Only after defining the licensing model (what goes in the quantity field of your contract for each product) and the offering model (what’s included) can you attach price points effectively. Trying to set prices without understanding the underlying quantity and offering leads to irrelevant discussions.

Anchoring these pillars is your Pricing Philosophy. Chris proposes Market Fairness as a powerful philosophy. This means treating all customers uniformly and fairly. Discounts, if given, should be earned through the size of the commitment, not just negotiation pressure. Being willing to show potential customers contracts from similar deals can build trust and demonstrate fairness.

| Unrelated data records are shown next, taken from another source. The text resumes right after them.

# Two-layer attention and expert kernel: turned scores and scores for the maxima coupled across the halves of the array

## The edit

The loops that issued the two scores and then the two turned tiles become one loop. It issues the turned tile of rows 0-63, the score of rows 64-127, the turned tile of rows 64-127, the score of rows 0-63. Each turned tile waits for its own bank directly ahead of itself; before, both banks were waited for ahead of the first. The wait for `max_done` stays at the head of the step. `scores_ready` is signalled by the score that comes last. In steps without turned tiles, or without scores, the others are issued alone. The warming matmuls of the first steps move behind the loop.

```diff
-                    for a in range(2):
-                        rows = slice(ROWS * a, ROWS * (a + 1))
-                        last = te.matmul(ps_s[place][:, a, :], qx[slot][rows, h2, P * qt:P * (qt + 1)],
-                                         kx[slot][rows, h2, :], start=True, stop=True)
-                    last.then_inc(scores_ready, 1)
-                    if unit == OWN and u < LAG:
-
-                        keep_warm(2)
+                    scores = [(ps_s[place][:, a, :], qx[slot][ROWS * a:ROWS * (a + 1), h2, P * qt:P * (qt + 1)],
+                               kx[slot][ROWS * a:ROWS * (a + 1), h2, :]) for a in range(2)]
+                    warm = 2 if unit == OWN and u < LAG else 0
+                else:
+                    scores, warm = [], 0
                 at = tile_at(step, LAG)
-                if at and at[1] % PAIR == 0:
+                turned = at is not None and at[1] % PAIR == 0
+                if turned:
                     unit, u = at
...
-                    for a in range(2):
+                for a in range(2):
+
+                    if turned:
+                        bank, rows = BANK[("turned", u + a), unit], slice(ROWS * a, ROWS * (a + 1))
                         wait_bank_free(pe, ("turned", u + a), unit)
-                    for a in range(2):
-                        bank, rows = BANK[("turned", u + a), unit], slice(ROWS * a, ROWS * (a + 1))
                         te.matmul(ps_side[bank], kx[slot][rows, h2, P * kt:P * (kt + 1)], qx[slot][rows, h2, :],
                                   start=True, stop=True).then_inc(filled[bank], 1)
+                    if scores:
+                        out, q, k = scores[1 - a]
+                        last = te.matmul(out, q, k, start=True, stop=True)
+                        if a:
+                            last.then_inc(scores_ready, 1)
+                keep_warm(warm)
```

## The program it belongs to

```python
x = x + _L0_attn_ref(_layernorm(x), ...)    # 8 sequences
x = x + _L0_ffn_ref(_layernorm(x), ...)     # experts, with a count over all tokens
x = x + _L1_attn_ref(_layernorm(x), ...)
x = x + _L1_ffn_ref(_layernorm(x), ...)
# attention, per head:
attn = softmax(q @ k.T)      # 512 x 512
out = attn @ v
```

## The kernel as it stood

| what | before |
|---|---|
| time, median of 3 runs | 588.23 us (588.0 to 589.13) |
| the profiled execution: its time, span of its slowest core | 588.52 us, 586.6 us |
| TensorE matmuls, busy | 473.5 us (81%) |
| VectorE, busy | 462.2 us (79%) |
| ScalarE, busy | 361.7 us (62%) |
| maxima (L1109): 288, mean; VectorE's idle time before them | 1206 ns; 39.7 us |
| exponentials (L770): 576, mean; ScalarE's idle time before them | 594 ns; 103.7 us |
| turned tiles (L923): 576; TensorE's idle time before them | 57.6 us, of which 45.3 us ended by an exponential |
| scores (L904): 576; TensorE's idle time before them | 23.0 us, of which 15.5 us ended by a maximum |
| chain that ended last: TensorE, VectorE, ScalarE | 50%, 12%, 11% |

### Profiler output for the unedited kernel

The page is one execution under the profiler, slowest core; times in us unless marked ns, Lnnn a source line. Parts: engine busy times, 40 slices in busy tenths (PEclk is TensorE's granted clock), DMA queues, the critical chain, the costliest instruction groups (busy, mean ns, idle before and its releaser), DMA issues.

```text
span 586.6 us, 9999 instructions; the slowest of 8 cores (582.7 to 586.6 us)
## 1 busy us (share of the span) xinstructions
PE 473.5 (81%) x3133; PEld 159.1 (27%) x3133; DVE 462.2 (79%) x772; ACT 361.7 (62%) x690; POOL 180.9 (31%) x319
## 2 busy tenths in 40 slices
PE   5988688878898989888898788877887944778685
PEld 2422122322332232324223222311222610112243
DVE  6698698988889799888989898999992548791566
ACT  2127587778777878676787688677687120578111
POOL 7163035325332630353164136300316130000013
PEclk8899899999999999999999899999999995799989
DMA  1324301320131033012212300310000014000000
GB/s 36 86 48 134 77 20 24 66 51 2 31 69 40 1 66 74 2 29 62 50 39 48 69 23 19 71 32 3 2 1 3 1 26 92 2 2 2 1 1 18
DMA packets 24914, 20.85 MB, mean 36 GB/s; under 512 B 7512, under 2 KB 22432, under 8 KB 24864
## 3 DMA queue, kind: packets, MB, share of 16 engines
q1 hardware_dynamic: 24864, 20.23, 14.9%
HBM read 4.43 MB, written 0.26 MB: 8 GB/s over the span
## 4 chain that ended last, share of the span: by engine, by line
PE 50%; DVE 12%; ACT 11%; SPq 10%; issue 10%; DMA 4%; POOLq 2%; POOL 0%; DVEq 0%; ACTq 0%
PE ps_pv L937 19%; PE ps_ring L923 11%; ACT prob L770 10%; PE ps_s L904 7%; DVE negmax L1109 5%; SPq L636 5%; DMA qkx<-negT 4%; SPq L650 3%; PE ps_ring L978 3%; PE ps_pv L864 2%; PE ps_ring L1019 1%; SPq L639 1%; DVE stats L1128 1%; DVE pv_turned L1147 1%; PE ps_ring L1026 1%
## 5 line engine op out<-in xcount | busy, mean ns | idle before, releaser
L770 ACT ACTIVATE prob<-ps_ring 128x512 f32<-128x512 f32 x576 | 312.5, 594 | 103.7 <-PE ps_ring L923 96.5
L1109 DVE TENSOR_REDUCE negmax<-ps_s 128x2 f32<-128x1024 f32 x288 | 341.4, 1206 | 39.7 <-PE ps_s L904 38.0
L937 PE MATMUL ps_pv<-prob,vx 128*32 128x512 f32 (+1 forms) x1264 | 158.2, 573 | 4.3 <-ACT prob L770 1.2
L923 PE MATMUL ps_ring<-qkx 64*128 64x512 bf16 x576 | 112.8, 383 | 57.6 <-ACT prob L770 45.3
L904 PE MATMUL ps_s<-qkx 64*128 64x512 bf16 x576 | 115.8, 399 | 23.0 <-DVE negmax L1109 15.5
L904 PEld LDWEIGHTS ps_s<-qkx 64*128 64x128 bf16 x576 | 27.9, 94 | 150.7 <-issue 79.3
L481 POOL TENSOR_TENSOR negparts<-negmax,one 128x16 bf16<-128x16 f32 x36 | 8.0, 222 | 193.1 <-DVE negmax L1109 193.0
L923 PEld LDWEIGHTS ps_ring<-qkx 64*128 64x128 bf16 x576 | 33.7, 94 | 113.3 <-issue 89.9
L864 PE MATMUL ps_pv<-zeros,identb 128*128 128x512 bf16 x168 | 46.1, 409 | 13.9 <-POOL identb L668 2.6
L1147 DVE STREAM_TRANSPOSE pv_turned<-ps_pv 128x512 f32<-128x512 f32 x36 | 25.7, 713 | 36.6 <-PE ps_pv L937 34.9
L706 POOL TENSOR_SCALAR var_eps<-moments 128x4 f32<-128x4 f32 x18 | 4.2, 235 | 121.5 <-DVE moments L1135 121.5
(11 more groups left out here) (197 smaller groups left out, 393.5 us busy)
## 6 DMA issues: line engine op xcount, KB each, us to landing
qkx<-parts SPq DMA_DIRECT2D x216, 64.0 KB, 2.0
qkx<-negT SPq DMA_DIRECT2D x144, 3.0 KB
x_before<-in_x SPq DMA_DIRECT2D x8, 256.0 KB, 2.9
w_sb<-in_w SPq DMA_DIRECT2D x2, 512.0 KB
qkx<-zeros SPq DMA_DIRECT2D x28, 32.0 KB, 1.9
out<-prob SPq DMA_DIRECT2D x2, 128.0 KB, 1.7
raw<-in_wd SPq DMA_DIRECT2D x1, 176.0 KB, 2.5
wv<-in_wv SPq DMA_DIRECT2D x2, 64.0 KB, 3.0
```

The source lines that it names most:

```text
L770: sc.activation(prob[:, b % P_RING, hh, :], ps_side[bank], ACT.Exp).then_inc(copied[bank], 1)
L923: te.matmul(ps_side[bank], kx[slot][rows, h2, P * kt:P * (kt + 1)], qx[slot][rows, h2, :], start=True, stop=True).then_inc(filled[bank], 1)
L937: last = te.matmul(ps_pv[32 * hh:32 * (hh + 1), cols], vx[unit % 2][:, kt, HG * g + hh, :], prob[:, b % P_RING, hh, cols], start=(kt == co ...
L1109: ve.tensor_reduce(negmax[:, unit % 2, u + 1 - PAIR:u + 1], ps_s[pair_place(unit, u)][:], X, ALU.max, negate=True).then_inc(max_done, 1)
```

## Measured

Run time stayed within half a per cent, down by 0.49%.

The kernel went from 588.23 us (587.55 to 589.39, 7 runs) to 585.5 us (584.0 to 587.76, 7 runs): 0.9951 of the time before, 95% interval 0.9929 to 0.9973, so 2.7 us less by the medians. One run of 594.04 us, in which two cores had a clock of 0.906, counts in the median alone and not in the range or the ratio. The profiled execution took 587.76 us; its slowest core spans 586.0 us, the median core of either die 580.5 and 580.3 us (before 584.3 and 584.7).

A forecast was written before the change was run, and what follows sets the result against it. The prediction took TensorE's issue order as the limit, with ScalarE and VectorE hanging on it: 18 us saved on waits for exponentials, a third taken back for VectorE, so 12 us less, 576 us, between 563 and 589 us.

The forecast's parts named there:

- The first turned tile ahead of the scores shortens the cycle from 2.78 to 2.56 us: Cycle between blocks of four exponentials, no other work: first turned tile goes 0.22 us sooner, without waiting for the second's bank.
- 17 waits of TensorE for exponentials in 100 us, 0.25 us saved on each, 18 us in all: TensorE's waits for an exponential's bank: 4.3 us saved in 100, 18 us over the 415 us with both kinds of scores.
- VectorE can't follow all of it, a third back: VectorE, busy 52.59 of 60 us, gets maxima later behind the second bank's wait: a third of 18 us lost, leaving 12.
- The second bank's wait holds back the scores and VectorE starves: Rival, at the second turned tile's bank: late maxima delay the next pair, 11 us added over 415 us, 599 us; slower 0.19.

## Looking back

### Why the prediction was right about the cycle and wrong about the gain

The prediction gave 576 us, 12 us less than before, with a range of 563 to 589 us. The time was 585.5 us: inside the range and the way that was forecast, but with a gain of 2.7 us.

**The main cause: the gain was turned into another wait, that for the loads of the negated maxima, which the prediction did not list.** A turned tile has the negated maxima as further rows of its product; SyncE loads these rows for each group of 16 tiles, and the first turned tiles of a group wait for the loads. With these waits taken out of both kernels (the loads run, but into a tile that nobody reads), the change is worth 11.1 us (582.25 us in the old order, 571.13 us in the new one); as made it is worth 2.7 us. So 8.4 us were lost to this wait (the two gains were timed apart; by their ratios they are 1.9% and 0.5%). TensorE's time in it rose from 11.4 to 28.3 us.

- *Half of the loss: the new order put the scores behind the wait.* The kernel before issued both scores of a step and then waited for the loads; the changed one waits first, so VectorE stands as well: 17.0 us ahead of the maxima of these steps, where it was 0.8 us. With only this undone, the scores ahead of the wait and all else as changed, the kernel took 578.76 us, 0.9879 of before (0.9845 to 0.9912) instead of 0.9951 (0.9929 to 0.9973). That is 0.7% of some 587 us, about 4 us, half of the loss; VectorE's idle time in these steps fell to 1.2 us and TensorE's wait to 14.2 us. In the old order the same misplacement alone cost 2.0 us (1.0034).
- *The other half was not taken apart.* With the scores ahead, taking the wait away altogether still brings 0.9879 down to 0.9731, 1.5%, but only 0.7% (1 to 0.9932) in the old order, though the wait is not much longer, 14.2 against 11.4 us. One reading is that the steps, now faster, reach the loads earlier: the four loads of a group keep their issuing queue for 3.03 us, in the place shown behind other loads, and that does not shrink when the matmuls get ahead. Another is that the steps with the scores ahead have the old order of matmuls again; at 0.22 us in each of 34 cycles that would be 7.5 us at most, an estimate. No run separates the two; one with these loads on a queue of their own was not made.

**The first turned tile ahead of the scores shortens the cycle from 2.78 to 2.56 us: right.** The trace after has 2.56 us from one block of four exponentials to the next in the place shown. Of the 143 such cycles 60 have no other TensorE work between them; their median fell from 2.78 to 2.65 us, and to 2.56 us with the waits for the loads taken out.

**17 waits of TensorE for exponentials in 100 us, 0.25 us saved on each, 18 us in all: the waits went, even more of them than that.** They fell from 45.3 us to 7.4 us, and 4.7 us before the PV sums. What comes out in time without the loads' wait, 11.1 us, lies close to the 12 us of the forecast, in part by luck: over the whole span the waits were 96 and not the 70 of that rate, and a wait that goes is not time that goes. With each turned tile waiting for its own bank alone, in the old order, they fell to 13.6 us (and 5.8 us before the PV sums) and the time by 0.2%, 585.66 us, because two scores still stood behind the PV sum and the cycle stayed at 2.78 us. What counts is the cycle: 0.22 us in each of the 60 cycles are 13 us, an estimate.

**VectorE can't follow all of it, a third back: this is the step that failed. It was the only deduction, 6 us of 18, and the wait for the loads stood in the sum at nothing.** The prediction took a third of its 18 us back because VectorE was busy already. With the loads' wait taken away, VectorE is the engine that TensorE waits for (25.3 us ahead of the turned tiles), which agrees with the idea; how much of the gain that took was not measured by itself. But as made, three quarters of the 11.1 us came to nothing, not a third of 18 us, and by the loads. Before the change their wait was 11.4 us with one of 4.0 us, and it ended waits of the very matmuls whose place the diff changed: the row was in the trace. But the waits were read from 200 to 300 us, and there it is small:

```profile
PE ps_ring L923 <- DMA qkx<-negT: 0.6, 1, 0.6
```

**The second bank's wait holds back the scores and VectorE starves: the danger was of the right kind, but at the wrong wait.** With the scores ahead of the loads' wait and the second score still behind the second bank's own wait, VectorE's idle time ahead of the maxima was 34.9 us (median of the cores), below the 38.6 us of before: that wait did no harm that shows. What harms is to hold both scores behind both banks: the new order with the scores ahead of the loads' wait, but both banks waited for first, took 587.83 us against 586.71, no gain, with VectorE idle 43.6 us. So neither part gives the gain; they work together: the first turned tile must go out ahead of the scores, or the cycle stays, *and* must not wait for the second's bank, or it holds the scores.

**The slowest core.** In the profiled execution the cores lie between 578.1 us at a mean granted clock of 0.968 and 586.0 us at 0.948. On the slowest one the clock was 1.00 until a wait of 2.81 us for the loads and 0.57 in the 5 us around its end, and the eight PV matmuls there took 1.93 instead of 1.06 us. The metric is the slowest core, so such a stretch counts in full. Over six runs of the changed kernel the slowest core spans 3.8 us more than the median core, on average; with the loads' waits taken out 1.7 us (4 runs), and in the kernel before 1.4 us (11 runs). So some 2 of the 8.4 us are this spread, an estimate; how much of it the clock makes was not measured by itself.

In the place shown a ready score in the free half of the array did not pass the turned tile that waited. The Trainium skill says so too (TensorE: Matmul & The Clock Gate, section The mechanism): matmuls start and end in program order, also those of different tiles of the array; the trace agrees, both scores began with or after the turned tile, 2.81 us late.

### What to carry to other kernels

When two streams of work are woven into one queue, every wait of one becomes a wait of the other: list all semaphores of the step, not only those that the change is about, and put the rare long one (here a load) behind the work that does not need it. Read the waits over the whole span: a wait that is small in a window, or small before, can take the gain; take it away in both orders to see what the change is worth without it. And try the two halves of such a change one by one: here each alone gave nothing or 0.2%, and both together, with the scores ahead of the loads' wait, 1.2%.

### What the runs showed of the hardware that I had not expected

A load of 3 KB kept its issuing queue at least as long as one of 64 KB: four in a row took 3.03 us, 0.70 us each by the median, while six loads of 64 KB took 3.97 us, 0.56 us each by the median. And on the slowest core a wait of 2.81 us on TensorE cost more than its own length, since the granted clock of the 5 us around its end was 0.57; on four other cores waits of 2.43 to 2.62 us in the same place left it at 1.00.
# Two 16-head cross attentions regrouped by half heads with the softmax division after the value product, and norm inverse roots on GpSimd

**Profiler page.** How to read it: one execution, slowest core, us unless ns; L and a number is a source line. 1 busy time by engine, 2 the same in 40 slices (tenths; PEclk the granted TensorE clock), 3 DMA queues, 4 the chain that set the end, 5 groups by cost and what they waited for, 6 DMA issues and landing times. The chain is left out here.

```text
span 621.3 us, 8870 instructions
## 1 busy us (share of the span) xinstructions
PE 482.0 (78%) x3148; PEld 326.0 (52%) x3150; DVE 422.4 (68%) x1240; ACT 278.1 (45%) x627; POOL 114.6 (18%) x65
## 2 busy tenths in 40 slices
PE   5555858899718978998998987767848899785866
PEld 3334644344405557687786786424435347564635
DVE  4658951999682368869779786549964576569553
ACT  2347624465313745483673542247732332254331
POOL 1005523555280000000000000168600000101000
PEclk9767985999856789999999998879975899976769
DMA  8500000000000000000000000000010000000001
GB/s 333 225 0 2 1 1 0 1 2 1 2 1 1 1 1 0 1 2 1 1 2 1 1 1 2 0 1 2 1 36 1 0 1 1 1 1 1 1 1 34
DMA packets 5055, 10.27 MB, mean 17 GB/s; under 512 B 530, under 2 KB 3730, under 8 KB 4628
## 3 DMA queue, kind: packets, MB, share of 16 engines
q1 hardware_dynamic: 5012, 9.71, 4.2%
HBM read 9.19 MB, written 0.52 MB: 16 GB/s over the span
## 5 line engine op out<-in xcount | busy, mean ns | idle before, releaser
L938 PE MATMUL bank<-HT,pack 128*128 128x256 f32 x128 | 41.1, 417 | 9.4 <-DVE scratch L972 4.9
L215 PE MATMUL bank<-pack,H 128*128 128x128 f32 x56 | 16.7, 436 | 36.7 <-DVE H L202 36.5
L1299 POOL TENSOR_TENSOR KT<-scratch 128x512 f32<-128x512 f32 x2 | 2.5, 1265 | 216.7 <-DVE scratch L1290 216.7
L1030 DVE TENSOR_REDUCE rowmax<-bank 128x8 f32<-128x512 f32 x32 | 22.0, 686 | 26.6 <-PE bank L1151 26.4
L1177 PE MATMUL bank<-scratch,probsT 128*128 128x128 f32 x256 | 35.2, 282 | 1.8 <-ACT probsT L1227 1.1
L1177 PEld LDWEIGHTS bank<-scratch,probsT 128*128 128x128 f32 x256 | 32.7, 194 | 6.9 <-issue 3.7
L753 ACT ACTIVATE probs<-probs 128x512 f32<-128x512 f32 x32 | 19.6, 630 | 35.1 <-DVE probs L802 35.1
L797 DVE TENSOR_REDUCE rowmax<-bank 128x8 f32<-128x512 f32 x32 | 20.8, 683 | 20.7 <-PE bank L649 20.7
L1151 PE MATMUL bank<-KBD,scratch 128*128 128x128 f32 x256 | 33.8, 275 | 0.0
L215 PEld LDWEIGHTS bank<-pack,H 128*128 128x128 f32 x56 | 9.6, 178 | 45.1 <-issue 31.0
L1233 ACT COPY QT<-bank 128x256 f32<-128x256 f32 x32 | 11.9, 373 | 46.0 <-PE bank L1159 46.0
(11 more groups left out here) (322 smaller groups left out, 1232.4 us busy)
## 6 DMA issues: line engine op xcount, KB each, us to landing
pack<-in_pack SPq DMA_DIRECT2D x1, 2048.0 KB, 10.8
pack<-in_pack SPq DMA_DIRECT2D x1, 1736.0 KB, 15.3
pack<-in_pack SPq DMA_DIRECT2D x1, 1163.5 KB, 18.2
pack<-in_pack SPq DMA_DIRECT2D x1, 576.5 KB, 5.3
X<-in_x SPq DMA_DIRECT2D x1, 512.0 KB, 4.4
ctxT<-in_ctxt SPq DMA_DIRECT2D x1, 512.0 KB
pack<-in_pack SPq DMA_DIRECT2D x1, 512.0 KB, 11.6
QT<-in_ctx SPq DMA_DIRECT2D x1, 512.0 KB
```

Key Lessons for Better Pricing

Chris shared several crucial lessons:

  • Pricing is a Process, Not an Event: Don’t treat pricing as a one-off study you do every few years. Discuss it regularly, especially as your product evolves and new value is added. Make it part of your product development lifecycle.
  • Never Misrepresent: Avoid deceptive practices like “mystery shopping” competitors by pretending to be a buyer. This has ethical and legal risks and sets a bad internal precedent. It also violates federal and state laws and can lead to hefty fines and even prison sentences.
  • Compute a Scheduled Net Price: For every possible configuration of your product, know the target net price you want to achieve. Salespeople shouldn’t have to go back to a “back room” to figure out pricing for unique deals.
  • Hold Everyone Accountable: Reward your sales team based on how close their landed deals are to the company’s scheduled net price.
  • Always Be Raising Net Prices: While list prices might be set annually, look to adjust and increase your target net prices quarterly based on market learning.
  • Rethink “Free” or “Beta”: Instead of free betas with uncertain conversion, use paid “Early Access Programs” where customers pay a premium for early access and influence on the roadmap. Using term limits can also help when you’re unsure about pricing.
  • Be Strategic with Editions: When selling early, enumerate specific capabilities in the contract rather than selling a full “Enterprise Edition” at a low price. This allows you to monetize additional capabilities later by going back to customers.
  • Consider Website Pricing Transparency: While you don’t need to reveal everything, providing some information, like a product minimum or a starting price, can help potential buyers gauge if your solution is within their ballpark. Showing nothing can make it hard for customers to decide if you’re even a viable option.

Mastering the science of software pricing is not just about setting numbers; it’s about understanding customer value, building trust, and creating a predictable, repeatable process that drives revenue and controls your company’s destiny.


This article draws on excerpts from Chris Mele‘s talk, “Investors, Pricing Science, and Optionality”, at Business of Software Conference.